Notifications can be managed in browser preferences.

THEATRE / Why Things Happen - ICA, London SW1

Lyn Gardner
Saturday 31 October 1992 00:02 GMT
Comments

Ian Spink's Second Stride have come to be accepted as part of the wave of new British theatre that embraces all forms and eschews all labels. Here, movement seems almost peripheral to text (Marty Cruickshank), design (Antony McDonald) and music (Bach). While making a film about a musician, Greg, a verbose Australian video director, recalls his love affair with a dancer, Paula.
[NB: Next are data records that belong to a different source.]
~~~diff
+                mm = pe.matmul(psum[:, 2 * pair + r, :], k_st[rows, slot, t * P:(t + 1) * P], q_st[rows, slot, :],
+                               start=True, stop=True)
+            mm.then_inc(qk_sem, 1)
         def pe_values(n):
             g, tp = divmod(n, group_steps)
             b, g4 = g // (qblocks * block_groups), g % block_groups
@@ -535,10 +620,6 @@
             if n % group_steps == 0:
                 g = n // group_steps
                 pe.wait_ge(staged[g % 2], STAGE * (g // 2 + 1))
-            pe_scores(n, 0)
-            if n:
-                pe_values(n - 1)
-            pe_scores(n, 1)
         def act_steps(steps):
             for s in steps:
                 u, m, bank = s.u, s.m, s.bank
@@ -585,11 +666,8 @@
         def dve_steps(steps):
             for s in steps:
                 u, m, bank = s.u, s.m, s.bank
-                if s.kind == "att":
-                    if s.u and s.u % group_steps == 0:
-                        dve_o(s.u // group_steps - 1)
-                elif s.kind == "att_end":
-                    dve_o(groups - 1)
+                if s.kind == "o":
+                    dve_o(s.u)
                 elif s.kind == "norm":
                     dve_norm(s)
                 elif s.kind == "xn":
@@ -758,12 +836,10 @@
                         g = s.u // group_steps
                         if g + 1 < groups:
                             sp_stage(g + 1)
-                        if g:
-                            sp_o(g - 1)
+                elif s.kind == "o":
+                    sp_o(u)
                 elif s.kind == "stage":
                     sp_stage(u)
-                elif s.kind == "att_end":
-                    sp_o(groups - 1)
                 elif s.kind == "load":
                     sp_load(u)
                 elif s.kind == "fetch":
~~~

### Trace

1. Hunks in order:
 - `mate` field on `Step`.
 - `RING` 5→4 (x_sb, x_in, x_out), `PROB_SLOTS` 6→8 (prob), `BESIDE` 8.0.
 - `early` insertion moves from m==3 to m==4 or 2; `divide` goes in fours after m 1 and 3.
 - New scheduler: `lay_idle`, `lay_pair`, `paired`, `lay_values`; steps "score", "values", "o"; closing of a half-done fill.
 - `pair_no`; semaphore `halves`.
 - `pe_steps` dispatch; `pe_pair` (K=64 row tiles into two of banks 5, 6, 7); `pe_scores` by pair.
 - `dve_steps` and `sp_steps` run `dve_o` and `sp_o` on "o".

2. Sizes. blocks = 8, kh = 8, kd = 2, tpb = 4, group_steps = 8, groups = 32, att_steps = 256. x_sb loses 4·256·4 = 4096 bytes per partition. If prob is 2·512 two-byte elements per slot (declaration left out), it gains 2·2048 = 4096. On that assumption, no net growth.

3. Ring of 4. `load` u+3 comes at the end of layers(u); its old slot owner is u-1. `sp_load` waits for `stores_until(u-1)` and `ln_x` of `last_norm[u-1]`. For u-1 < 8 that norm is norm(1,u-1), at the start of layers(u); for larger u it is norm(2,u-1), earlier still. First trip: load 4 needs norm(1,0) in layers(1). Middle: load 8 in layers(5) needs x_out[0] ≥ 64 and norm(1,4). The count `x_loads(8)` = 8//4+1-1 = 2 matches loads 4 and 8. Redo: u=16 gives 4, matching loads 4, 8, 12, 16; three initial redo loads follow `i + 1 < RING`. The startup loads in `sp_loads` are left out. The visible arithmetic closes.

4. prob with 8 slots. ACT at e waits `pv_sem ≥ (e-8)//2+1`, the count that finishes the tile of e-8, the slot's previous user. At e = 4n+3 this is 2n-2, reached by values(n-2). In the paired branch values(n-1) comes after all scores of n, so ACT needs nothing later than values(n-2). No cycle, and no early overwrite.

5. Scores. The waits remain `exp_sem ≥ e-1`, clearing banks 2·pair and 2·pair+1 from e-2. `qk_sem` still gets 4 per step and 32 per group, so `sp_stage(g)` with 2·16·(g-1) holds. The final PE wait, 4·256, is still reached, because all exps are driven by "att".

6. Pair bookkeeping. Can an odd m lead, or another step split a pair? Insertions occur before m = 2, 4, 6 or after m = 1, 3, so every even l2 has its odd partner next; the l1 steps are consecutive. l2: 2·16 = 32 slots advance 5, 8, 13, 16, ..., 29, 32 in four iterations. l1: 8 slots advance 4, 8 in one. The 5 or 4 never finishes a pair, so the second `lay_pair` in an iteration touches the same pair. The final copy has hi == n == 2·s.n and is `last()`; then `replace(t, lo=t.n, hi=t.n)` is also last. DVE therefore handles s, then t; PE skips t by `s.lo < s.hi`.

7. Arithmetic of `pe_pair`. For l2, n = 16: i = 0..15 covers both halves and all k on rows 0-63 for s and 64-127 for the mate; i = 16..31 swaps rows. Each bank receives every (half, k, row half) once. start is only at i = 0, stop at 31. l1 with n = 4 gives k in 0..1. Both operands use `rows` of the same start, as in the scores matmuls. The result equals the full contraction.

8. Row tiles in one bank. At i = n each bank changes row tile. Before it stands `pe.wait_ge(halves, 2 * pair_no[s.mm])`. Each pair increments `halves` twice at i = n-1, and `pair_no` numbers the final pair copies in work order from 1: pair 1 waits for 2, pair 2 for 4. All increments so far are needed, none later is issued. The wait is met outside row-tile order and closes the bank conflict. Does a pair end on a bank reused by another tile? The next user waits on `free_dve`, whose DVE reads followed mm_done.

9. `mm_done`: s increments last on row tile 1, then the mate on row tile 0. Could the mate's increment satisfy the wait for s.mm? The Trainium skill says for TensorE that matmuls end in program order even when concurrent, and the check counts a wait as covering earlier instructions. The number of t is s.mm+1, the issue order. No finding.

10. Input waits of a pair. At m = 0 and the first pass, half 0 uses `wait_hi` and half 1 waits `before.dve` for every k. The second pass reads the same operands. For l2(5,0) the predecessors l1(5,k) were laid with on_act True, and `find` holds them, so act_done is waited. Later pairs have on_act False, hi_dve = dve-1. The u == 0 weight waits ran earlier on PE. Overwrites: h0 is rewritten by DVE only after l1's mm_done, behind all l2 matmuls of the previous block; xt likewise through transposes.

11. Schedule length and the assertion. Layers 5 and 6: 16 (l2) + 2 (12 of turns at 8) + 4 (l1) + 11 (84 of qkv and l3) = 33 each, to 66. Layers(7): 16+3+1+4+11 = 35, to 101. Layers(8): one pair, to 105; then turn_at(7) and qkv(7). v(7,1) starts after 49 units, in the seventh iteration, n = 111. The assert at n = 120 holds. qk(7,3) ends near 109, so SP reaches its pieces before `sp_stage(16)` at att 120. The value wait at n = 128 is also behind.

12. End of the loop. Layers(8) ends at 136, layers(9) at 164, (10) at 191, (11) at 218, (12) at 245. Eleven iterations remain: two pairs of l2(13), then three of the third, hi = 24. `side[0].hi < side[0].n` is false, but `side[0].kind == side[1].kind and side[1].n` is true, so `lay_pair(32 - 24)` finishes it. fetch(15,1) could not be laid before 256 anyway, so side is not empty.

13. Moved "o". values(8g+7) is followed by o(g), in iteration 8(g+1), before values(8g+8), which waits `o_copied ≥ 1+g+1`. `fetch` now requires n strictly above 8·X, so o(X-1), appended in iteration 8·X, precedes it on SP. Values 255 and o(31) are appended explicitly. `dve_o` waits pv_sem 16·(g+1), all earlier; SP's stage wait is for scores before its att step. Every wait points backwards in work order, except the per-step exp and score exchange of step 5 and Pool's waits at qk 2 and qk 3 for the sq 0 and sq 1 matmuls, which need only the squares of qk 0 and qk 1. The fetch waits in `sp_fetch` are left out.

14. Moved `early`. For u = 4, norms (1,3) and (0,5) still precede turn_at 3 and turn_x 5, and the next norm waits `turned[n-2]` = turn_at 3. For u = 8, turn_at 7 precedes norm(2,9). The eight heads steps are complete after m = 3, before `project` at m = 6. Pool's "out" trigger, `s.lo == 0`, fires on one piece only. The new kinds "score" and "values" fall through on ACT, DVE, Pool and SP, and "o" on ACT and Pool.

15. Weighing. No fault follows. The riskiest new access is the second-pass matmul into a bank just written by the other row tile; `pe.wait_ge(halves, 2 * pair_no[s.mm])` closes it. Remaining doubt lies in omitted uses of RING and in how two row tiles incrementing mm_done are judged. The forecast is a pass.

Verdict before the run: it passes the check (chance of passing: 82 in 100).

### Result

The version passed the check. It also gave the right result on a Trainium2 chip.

He talks of atoms and energy; the musician deconstructs Bach's Sonata No 1, and the dancer traces her emotions in movement. The dislocated stream of consciousness that follows is more suitable for the therapist's couch than public consumption, and there does seem something absurdly cock-eyed about a piece that sets out to equate the terrible beauty of nuclear fusion with the petty squabbles and emotional angst of a relationship between rather childish adults. But, against the odds, the piece works, gradually discarding its cool distancing effects and building to an emotional crescendo that reveals a dreadful symmetry in past and present histories and the date of Greg's birth, 9 October 1957 - the day of the first Australian nuclear test explosion.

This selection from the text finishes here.